O HGRE11 é gerido pelo Credit Suisse (CSHG) e é um dos fundos mais tradicionais da B3. A última notícia relevante envolve a venda de um conjunto de salas em São Paulo, operação que faz parte da estratégia de reciclagem de portfólio da gestão para focar em ativos de maior qualidade e rentabilidade.
8º – FDO INV IMOB BTG PACTUAL CORP F REIT (BRCR11) | R$ 48,51 ↑ 0,64%
Descrição: O BRCR11 registrou alta de 0,64%, encerrando a R$ 48,51. O fundo apresentou uma variação de R$ 0,31 no dia, com mínima de R$ 48,26 e máxima de R$ 48,75. O volume financeiro foi de R$ 1.278.092,97, com 26.347 cotas transacionadas. Apesar da alta recente, o valor de fechamento ainda está abaixo da máxima de 52 semanas (R$ 51,15), mas confortavelmente acima da mínima do período (R$ 35,10). O BC Fund, como é conhecido, é um dos maiores fundos de lajes corporativas do país, possuindo um portfólio diversificado em ativos de alta qualidade. O mercado tem monitorado de perto a vacância física e financeira do fundo, que vem apresentando sinais de melhora conforme as empresas retomam o trabalho presencial e os contratos de aluguel são reajustados.
O BRCR11 é gerido pelo BTG Pactual. É um fundo de tijolo focado em escritórios comerciais. Recentemente, o fundo anunciou a renovação de contratos importantes de locação em ativos no Rio de Janeiro e São Paulo, o que trouxe maior previsibilidade para o fluxo de caixa e para a distribuição de proventos.

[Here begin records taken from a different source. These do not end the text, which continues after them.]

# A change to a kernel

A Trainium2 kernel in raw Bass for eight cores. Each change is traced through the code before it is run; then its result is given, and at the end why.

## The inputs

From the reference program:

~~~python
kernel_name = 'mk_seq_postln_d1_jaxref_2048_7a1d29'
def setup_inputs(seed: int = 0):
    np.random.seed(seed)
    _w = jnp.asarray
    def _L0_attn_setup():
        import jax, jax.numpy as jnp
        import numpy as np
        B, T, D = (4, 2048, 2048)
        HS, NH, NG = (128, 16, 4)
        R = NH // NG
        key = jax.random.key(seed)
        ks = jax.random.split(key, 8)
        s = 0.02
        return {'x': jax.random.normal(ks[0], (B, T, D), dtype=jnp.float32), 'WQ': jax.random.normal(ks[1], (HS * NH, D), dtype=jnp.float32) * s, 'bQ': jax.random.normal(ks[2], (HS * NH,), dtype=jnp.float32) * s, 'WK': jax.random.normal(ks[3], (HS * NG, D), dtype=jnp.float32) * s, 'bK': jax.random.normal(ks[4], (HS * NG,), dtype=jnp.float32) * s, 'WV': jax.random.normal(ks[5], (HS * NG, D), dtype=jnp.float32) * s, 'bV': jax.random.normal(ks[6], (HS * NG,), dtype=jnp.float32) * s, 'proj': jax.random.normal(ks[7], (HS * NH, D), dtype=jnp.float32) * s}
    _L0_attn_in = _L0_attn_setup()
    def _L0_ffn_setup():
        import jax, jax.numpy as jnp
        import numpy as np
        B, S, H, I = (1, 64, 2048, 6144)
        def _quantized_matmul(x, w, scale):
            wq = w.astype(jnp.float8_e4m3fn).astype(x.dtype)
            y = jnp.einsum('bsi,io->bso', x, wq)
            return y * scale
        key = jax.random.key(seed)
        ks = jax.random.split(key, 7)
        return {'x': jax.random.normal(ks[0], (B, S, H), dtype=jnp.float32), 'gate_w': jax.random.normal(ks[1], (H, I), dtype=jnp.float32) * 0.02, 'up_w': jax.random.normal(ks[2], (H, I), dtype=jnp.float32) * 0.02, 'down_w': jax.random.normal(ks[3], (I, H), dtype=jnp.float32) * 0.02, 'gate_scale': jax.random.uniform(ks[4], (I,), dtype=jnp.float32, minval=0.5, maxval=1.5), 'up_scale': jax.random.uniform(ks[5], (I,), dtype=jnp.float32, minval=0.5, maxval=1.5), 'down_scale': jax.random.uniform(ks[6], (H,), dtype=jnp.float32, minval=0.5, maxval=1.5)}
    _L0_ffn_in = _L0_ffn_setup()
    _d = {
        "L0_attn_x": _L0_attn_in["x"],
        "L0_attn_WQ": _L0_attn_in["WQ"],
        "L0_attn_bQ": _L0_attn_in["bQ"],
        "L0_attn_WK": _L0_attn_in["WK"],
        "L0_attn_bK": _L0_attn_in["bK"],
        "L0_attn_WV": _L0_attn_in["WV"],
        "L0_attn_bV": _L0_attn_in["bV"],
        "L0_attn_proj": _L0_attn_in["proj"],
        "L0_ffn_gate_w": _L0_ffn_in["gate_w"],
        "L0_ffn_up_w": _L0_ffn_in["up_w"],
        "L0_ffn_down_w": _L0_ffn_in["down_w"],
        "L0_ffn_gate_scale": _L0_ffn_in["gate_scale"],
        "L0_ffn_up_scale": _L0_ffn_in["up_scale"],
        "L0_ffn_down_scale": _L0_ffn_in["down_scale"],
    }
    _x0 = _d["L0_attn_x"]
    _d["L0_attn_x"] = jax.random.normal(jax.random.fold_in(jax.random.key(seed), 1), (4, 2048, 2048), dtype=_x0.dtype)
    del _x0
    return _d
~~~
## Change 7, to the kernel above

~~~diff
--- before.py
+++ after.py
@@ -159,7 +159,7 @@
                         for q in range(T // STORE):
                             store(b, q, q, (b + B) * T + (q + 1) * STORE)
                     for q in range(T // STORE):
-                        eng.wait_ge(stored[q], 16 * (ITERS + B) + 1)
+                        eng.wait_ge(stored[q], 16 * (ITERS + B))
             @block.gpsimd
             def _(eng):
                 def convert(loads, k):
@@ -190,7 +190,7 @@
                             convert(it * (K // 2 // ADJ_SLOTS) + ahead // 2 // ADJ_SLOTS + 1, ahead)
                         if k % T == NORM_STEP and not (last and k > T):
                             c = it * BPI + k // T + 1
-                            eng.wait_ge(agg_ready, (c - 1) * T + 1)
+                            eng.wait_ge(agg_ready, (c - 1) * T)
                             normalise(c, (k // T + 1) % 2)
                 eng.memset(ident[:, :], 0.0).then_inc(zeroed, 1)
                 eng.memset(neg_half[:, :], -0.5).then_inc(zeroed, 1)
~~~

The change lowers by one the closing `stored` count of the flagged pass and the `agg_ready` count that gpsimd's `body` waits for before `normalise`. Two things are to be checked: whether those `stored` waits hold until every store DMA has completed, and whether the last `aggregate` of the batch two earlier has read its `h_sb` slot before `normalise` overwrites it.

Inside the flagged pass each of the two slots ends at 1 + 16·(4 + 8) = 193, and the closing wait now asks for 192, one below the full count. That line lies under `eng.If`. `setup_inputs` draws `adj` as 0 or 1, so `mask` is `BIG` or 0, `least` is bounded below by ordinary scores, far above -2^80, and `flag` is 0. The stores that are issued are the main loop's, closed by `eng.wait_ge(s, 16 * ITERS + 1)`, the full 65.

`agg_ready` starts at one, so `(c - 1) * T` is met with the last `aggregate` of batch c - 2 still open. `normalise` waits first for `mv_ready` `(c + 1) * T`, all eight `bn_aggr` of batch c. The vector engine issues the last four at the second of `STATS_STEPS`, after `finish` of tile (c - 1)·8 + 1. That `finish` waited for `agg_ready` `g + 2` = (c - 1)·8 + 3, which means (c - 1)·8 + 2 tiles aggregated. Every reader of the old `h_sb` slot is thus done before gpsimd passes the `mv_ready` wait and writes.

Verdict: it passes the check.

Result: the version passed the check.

9º – CSHG RENDA URBANA FII CF (HGRU11) | R$ 128,75 ↑ 0,60%
Descrição: O HGRU11 fechou em alta de 0,60%, atingindo R$ 128,75 por cota. Durante o dia, o preço variou entre R$ 127,86 e R$ 128,88. O volume de negociação foi robusto, somando R$ 3.417.797,50 com 26.546 cotas movimentadas. O fundo opera muito próximo de sua máxima de 52 semanas (R$ 130,67) e bem distante da mínima de R$ 103,07, refletindo a confiança do mercado em sua estratégia de “Renda Urbana”. Este modelo foca em ativos de varejo, como supermercados e centros educacionais, que possuem contratos de locação atípicos (longo prazo e com garantias fortes). A resiliência desse setor, mesmo em tempos de crise econômica, atrai investidores conservadores que buscam uma distribuição de renda mensal estável e protegida pela qualidade dos inquilinos.

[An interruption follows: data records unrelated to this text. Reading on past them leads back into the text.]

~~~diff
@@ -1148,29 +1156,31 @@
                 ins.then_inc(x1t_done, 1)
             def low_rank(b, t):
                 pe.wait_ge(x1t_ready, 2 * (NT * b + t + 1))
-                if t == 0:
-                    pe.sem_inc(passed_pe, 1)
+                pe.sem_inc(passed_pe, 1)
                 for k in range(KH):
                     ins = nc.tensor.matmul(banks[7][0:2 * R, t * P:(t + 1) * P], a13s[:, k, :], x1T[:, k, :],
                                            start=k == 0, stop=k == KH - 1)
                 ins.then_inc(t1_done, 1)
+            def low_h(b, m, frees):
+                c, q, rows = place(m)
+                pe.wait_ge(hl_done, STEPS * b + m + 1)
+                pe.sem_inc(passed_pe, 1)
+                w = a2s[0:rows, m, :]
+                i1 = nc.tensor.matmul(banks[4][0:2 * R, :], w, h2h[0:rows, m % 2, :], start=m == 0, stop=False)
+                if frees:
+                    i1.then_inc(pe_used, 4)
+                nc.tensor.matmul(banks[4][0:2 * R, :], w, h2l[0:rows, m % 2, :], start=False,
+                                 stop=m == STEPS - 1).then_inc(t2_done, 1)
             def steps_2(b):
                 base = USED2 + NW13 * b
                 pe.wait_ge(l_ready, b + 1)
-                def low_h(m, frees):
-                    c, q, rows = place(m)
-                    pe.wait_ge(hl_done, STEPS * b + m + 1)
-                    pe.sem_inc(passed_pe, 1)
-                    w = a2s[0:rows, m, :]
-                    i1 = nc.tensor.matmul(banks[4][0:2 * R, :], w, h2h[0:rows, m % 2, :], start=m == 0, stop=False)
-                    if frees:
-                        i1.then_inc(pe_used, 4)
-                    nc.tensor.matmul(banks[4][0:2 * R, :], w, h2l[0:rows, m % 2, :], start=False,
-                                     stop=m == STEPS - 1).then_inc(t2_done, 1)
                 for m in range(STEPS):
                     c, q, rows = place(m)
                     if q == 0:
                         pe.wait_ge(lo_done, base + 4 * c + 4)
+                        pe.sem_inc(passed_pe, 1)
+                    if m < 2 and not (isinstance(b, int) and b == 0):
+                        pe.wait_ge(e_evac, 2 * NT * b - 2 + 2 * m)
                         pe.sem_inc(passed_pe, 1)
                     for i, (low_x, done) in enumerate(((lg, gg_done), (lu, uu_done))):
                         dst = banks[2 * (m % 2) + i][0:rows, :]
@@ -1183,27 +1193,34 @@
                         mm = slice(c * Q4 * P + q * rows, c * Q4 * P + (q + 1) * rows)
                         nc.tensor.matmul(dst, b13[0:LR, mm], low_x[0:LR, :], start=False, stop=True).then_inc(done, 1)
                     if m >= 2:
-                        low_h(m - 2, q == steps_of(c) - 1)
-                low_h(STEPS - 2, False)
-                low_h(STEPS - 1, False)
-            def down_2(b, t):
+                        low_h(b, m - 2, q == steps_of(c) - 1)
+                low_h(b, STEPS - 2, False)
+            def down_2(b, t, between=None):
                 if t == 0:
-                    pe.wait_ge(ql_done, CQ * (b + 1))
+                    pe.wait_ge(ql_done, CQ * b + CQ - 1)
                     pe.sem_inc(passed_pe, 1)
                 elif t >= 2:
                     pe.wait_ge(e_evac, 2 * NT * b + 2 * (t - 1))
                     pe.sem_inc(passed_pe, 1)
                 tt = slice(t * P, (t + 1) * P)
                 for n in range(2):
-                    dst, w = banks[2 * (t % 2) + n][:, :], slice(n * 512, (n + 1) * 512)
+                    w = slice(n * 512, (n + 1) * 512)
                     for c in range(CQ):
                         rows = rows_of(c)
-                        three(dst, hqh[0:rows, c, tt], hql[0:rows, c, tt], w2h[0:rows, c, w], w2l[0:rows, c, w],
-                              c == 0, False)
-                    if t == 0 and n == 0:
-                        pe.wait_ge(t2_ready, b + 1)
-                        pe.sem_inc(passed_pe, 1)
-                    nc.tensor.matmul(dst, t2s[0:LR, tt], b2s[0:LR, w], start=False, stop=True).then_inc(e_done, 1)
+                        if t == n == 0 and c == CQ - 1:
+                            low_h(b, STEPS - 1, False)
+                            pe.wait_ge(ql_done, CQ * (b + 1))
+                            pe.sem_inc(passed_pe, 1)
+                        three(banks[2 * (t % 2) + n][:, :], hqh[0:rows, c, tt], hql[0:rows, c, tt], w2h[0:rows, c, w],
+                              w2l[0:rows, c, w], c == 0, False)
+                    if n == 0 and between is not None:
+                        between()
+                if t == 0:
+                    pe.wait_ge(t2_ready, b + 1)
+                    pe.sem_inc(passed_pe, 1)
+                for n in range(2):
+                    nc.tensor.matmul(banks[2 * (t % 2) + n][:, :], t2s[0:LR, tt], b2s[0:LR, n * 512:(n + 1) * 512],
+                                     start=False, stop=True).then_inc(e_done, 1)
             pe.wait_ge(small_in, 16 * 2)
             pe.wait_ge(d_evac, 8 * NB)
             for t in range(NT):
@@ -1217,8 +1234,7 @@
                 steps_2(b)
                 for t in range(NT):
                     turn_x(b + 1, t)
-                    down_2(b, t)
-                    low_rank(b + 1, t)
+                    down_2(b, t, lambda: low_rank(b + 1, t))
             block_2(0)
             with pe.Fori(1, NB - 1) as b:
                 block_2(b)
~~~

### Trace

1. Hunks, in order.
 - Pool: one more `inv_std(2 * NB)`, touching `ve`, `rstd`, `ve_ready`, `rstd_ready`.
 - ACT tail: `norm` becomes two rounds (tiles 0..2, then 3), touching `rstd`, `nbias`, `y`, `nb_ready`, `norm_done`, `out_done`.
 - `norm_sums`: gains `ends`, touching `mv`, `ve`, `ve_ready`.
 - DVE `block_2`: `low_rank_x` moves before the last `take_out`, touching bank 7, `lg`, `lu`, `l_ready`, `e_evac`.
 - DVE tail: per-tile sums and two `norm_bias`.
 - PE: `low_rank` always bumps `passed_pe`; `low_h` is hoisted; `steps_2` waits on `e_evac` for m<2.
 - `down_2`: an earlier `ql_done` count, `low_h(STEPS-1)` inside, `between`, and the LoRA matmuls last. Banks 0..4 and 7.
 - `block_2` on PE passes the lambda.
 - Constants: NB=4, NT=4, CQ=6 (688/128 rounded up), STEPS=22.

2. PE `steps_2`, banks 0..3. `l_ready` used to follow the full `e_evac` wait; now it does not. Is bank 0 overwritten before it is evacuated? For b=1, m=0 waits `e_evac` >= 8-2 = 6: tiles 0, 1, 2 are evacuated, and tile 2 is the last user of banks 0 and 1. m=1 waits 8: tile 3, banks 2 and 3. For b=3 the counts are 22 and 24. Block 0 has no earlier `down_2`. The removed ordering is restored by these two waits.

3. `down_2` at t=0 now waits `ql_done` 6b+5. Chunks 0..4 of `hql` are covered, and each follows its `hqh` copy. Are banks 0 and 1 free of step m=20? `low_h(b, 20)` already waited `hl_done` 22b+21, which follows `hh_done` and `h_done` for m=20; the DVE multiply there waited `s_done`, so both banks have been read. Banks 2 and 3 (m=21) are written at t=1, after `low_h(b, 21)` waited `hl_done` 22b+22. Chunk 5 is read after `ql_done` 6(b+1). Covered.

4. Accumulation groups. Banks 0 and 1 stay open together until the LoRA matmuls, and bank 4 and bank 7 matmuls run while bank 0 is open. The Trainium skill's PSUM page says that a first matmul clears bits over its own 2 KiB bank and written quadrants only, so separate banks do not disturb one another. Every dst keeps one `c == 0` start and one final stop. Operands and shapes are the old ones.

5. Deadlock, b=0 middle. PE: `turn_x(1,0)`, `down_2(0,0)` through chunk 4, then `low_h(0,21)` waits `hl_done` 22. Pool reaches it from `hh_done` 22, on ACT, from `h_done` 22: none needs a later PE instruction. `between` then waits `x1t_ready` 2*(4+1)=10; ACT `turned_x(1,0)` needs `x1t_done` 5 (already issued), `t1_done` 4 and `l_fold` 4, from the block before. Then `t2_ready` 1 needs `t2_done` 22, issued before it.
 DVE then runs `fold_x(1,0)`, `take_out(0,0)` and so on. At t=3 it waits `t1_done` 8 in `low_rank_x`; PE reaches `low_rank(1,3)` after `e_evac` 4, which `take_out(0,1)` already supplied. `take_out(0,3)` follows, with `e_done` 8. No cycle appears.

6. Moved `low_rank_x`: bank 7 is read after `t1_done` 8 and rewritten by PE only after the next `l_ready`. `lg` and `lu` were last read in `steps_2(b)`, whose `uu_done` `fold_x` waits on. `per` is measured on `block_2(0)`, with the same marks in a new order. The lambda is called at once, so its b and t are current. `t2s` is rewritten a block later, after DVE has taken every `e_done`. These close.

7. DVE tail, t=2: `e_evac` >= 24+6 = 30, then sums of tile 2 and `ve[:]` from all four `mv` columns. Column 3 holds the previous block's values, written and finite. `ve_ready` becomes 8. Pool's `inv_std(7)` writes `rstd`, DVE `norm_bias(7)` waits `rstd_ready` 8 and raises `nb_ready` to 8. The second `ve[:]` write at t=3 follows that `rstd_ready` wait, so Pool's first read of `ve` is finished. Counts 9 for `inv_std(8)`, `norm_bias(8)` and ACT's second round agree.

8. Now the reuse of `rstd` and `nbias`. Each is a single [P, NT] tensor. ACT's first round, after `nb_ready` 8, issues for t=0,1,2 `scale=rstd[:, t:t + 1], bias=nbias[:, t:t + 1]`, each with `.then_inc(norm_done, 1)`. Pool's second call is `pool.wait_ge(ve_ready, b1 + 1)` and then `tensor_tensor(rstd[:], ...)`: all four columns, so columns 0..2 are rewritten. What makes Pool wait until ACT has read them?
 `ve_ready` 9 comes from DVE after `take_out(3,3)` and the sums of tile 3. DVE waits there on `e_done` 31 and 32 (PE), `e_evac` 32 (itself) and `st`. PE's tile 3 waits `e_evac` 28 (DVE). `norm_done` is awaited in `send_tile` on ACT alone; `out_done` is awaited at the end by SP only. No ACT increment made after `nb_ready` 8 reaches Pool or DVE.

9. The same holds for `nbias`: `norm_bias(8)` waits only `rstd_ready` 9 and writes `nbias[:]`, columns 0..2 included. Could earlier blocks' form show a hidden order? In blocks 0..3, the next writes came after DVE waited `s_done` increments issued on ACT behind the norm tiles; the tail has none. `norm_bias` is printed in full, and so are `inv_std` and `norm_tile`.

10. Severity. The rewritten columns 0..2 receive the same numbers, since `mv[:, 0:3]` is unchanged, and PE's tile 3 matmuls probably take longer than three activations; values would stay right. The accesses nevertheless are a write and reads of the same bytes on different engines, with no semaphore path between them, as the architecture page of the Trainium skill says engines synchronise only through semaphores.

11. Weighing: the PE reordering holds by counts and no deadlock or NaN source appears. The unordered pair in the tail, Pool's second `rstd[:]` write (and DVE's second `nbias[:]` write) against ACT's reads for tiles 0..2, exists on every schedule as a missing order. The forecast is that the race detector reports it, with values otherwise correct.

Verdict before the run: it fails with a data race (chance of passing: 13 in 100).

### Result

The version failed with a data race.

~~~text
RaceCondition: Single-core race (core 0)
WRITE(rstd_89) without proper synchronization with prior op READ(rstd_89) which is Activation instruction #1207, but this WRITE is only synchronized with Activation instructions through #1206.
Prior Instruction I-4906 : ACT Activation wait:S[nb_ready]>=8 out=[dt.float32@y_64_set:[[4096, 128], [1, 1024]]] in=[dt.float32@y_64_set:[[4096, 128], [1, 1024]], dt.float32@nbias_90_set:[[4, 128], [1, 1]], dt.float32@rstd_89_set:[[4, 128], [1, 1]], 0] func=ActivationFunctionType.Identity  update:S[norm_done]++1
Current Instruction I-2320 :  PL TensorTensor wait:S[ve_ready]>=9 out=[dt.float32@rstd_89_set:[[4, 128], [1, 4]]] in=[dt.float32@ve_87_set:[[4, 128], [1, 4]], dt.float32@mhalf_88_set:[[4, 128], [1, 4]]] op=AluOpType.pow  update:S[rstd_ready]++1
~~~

Gerido pelo Credit Suisse, o HGRU11 possui imóveis locados para grandes redes como Carrefour e Big. A notícia mais recente do fundo trata da aquisição de novas unidades de varejo alimentício, continuando sua expansão geográfica e diversificação de locatários para mitigar riscos específicos de concentração.
10º – VALORA CRI INDICE DE PRECO FII CF (VGIP11) | R$ 81,75 ↑ 0,59%
Descrição: Encerrando a lista dos 10 maiores, o VGIP11 teve alta de 0,59%, fechando o dia a R$ 81,75. O ativo oscilou entre a mínima de R$ 81,02 e a máxima de R$ 82,07. Com um volume financeiro de R$ 1.828.175,25 e 22.363 cotas negociadas, o fundo mantém uma liquidez saudável no mercado secundário. Em 52 semanas, o fundo atingiu a máxima de R$ 84,86 e a mínima de R$ 67,76, posicionando-se atualmente em um patamar de preço intermediário-alto. O VGIP11 é um fundo de papel focado em CRIs indexados majoritariamente ao IPCA. Sua estratégia visa entregar um rendimento real acima da inflação, sendo uma peça fundamental para carteiras que buscam proteção contra a alta dos preços no Brasil, mantendo uma gestão criteriosa de risco de crédito dos emissores.
O VGIP11 é gerido pela Valora Investimentos. A gestão foca em ativos de crédito imobiliário de boa qualidade (high grade). A última notícia sobre o VGIP11 destacou o aumento na distribuição de dividendos mensais devido ao carrego da inflação acumulada nos últimos meses, beneficiando diretamente os detentores das cotas.